Front porch couple's refuge from the world

Wednesday, August 5, 1998

BY CLIFF RADEL
The Cincinnati Enquirer

A matched set of green rocking chairs sat side by side. Their occupants slowly rocked back and forth, creaking the floorboards of the shade-cooled porch.

A slight breeze played a lazy serenade on a set of wind chimes. One by one, the day's troubles floated away.

It was porch-time at the Cepluch house, site of this week's "Lunch with Cliff."

"Welcome to our 13th room," Vanessa Cepluch said. "Have a seat."

She pointed to a wicker chair. Her husband, David, nodded hello and kept on rocking.

Creeeeeak. Creeeeeak. Their chairs rocked in unison.

"From April through October, you can find us out here," Vanessa said.

The Cepluchs had a pizza waiting for this week's lunch. They meet here for their midday meal on their off days and any workdays both can make it home. It's the best place to talk about the things that matter.

Contentment found

Vanessa wanted to talk to me about the front porch that welcomes visitors to her 92-year-old home in Latonia. When she's out there, sitting and rocking, she feels totally contented.

"This is where I rewind," she said. "I get wound up easily. So I come out here to relax. "Rewind,' I call it."

Vanessa had the day off from Procter & Gamble Co. "I've worked downtown for 22 years," she said.

"I'm just a secretary," she added. "Nobody likes that word anymore. But that's what I am. I answer phones, make plane reservations. I'm 'Nessa, the secretary."

On this day, she was Vanessa of the front porch. There was no phone to answer. "I don't hear it if it rings." There were no modern inventions, radios or TVs in sight. The Cepluchs maintain their porch -- as well as their home's hardwood floors, woodwork and gleaming brass light fixtures -- as it was when the house was built in 1906.

"We talk about everything on the porch," Vanessa said. "It's our time alone together," David added.

Rocking together, they talk about the joys Vanessa's 16-year-old daughter, Jasmine, has given them. They discuss David's job prospects. He sold car parts until his job was downsized in June.

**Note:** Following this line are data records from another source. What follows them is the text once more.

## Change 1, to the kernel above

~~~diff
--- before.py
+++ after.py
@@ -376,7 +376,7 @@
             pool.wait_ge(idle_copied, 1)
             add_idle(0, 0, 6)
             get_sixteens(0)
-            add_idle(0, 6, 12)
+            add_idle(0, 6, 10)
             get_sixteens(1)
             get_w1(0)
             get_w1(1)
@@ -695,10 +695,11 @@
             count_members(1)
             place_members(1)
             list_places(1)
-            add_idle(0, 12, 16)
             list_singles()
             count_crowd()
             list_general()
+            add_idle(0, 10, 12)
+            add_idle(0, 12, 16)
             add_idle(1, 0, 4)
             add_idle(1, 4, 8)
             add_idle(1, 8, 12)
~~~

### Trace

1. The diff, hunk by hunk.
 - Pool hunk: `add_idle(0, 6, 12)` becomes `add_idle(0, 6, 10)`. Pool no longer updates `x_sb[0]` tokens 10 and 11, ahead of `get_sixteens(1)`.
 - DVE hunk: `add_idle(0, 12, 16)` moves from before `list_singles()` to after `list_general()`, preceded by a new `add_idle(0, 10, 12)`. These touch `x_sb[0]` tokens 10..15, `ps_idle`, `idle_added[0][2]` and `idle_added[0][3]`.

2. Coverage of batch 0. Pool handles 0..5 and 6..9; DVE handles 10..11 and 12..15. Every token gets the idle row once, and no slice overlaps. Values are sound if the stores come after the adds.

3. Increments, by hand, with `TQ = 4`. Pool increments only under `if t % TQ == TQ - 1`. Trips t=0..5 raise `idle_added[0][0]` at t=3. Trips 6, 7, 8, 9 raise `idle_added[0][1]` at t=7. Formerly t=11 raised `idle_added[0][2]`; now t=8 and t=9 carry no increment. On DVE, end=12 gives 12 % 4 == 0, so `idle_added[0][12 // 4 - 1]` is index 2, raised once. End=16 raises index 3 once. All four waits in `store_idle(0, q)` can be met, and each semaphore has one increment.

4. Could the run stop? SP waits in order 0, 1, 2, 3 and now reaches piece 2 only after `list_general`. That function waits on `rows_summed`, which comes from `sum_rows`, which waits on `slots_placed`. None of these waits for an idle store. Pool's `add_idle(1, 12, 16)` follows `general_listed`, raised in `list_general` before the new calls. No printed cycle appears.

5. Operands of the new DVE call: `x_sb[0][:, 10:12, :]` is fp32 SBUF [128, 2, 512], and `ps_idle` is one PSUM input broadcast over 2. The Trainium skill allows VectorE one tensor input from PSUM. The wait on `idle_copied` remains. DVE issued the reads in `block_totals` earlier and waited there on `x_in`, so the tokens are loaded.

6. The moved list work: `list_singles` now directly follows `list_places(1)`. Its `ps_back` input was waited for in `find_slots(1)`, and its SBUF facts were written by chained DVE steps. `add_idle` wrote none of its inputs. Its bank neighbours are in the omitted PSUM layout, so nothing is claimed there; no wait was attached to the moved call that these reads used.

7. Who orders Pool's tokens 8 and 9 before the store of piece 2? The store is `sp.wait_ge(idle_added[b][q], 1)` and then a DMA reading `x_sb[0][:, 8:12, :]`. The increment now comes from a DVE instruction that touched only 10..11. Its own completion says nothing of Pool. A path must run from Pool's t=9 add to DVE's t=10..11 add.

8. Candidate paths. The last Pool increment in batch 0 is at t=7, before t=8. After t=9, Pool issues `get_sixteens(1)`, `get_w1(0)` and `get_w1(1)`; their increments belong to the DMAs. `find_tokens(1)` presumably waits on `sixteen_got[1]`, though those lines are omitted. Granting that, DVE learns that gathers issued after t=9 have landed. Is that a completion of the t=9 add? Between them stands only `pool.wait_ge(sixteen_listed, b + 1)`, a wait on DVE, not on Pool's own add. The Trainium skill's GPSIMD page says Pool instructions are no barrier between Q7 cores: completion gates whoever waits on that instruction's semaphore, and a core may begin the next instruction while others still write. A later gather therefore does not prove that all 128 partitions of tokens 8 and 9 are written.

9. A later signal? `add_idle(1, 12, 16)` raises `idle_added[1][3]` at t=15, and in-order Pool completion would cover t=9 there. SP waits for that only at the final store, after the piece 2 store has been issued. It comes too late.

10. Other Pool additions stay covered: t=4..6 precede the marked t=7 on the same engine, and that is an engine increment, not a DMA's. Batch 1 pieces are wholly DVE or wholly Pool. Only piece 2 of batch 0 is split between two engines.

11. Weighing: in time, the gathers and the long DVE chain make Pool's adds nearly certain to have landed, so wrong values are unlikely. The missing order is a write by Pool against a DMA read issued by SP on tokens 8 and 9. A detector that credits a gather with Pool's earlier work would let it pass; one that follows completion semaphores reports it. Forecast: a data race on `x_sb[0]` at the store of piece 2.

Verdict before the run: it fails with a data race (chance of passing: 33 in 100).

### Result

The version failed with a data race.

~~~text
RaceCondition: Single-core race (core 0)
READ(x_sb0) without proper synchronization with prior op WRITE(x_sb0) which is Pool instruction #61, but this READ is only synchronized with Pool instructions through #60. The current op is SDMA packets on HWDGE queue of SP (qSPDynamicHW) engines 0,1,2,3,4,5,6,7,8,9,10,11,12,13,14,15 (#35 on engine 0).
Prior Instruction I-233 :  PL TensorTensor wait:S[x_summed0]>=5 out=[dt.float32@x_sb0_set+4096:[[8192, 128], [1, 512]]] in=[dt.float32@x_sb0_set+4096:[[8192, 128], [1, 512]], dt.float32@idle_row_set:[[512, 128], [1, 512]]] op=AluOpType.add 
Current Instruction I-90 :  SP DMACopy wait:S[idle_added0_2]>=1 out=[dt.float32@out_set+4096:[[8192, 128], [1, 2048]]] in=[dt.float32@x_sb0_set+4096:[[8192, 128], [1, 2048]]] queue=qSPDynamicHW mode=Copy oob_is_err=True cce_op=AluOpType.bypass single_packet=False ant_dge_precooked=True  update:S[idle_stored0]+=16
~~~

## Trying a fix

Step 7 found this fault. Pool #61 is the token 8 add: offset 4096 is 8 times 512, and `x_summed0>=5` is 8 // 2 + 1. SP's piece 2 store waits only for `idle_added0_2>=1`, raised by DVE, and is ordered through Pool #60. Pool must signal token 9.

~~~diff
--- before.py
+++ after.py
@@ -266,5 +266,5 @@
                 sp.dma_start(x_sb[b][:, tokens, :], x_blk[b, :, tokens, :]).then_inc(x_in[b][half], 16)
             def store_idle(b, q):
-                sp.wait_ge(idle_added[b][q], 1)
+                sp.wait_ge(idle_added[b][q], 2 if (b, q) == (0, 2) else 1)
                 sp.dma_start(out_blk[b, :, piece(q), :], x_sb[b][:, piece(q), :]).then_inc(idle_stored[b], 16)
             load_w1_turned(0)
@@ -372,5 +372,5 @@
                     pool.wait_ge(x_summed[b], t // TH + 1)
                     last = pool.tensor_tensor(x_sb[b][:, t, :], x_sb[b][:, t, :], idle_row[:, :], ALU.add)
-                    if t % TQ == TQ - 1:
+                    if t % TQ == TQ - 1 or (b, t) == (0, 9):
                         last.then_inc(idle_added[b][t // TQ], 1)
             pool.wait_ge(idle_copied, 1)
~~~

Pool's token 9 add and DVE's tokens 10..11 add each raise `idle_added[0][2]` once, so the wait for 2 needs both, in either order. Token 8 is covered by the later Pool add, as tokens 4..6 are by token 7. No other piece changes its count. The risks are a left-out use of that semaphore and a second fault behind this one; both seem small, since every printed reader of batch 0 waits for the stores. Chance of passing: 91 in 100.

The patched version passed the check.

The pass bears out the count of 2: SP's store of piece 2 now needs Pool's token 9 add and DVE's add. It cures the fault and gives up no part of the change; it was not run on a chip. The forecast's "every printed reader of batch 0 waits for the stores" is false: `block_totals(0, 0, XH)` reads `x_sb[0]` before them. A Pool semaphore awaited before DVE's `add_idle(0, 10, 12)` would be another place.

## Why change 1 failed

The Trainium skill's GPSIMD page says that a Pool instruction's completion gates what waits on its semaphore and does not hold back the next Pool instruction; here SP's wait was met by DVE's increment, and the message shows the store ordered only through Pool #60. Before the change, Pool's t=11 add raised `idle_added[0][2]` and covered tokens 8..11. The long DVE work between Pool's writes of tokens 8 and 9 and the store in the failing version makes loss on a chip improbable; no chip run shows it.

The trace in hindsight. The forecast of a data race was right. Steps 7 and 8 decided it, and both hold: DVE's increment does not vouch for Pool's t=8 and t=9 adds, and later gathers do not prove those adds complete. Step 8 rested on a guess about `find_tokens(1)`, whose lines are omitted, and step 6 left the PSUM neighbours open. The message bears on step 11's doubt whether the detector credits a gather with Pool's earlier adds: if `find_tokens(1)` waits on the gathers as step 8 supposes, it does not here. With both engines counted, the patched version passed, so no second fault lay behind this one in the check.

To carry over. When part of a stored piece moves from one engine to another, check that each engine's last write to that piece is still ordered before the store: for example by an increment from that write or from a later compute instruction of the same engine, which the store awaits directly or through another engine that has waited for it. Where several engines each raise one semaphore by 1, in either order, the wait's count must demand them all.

The Cepluchs talk a lot about the house they bought in 1994 from the grandchildren of the original owner. "You'll think I'm weird," Vanessa said. "But I always get choked up when we do."

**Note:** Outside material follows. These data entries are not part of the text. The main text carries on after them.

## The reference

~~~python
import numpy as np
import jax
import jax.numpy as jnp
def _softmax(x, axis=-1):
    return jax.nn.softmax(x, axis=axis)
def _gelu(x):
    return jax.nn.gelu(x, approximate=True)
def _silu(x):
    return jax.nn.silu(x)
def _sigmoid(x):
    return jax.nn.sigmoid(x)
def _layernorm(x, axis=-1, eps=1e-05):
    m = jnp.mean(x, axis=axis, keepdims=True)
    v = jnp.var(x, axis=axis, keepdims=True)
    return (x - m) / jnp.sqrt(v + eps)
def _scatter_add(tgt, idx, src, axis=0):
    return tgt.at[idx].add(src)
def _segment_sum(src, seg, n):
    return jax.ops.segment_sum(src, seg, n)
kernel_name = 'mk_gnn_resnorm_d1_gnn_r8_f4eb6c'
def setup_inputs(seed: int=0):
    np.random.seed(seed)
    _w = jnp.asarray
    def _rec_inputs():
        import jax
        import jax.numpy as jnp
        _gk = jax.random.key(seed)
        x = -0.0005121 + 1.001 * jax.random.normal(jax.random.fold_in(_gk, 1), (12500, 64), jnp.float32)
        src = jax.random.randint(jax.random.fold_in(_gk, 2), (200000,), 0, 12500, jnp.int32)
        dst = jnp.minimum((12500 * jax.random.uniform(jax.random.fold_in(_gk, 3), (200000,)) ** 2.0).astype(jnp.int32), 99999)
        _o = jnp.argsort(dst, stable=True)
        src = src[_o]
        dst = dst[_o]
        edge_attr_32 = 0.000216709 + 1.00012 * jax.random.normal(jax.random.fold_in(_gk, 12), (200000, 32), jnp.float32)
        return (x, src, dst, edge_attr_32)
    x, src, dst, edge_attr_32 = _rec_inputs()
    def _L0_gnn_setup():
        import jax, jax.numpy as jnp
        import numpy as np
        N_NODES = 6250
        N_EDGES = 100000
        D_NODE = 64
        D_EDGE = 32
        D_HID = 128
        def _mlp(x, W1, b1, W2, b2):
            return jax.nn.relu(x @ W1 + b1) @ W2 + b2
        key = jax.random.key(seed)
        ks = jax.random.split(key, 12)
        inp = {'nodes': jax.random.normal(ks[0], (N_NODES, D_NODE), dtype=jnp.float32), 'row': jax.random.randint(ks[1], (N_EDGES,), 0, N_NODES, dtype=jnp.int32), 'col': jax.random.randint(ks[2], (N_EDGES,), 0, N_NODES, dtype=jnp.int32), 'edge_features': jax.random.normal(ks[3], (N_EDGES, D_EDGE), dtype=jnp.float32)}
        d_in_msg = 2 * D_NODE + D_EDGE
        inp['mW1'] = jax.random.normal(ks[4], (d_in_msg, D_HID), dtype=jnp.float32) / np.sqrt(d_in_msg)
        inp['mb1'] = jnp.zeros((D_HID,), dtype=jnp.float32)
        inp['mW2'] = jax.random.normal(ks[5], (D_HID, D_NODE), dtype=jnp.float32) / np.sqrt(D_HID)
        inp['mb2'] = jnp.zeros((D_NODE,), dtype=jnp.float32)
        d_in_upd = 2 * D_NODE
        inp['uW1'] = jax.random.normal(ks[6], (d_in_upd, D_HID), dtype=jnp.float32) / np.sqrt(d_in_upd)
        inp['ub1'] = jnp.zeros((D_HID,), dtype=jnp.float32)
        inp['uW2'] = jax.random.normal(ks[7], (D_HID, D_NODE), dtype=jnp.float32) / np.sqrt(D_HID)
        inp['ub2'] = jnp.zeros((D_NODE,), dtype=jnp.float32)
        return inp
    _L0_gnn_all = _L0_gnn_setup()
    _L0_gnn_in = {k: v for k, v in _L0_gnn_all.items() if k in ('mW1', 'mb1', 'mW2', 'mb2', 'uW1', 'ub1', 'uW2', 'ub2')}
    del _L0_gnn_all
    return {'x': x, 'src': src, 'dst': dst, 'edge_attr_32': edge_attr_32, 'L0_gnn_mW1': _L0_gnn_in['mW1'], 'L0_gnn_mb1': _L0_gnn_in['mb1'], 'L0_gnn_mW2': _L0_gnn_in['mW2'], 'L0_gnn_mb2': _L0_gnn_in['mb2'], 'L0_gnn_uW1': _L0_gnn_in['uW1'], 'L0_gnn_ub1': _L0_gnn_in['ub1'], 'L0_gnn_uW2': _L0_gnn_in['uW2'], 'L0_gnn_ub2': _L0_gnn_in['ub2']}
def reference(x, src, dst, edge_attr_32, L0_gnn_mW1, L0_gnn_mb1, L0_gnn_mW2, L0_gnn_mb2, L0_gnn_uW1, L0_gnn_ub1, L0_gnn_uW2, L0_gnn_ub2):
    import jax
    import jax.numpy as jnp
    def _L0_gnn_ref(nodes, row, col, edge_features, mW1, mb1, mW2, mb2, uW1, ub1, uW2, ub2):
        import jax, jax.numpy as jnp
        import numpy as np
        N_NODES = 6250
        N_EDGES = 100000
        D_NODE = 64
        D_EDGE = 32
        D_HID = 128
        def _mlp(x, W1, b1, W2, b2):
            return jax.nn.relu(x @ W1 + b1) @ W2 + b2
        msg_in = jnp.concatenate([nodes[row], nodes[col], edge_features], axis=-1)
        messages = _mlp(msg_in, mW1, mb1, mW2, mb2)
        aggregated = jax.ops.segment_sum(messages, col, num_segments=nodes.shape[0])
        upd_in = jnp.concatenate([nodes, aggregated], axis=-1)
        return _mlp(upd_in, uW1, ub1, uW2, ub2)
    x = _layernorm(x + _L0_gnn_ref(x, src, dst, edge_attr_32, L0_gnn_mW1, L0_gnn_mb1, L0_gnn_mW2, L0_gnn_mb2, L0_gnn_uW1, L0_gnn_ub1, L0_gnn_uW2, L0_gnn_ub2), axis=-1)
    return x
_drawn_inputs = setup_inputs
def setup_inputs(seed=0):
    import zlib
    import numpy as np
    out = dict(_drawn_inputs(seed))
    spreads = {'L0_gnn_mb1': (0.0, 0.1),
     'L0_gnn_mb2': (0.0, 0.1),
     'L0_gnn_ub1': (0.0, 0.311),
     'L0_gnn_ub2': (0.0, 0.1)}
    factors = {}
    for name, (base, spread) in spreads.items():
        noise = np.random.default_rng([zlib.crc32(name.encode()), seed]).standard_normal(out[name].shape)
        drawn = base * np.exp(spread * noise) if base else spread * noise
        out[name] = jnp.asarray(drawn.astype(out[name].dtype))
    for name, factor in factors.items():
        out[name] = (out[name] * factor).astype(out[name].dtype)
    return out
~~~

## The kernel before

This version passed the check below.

She remembers growing up across the street from this house and "wondering what it would feel like to live there." Now she knows. "It feels like home."

Sometimes, David and Vanessa eat lunch in silence on their porch. "I can sit here and listen to the birds, look at my flowers or just watch the traffic go by," Vanessa said. "It makes everything bad go away. I just hope the neighborhood can stay the same so I can keep sitting on my front porch forever."

Last week, three Latonia kids were wounded during a drive-by shooting as they played on their front porch. The gunfire broke out 10 blocks from the Cepluchs' green rockers. The couple saw the Air Care helicopter land in a parking lot across the street from their porch.

"I feel bad for those kids," Vanessa said. "I hope their sense of safety isn't gone. Latonia isn't a bad place. Late at night, it's really, really quiet."

Porch of peace

A flatbed truck loaded with sections of railroad tracks rumbled past as Vanessa spoke. Seconds later, the street was deserted, and we could hear two songs of summer, a locust's call and the clank of a bicycle chain.

"See how relaxing this is?" Vanessa said. "Everybody needs time to sit down and enjoy their surroundings."

From his corner rocker, David told of seeing the opposite. "People are too damned busy running around, spending their money. I don't know if porch-sitting is productive. But it sure is relaxing." Vanessa and David Cepluch may not make tons of money. Their house may be pushing 100.

But they know where they're content. They've found happiness right on their own front porch.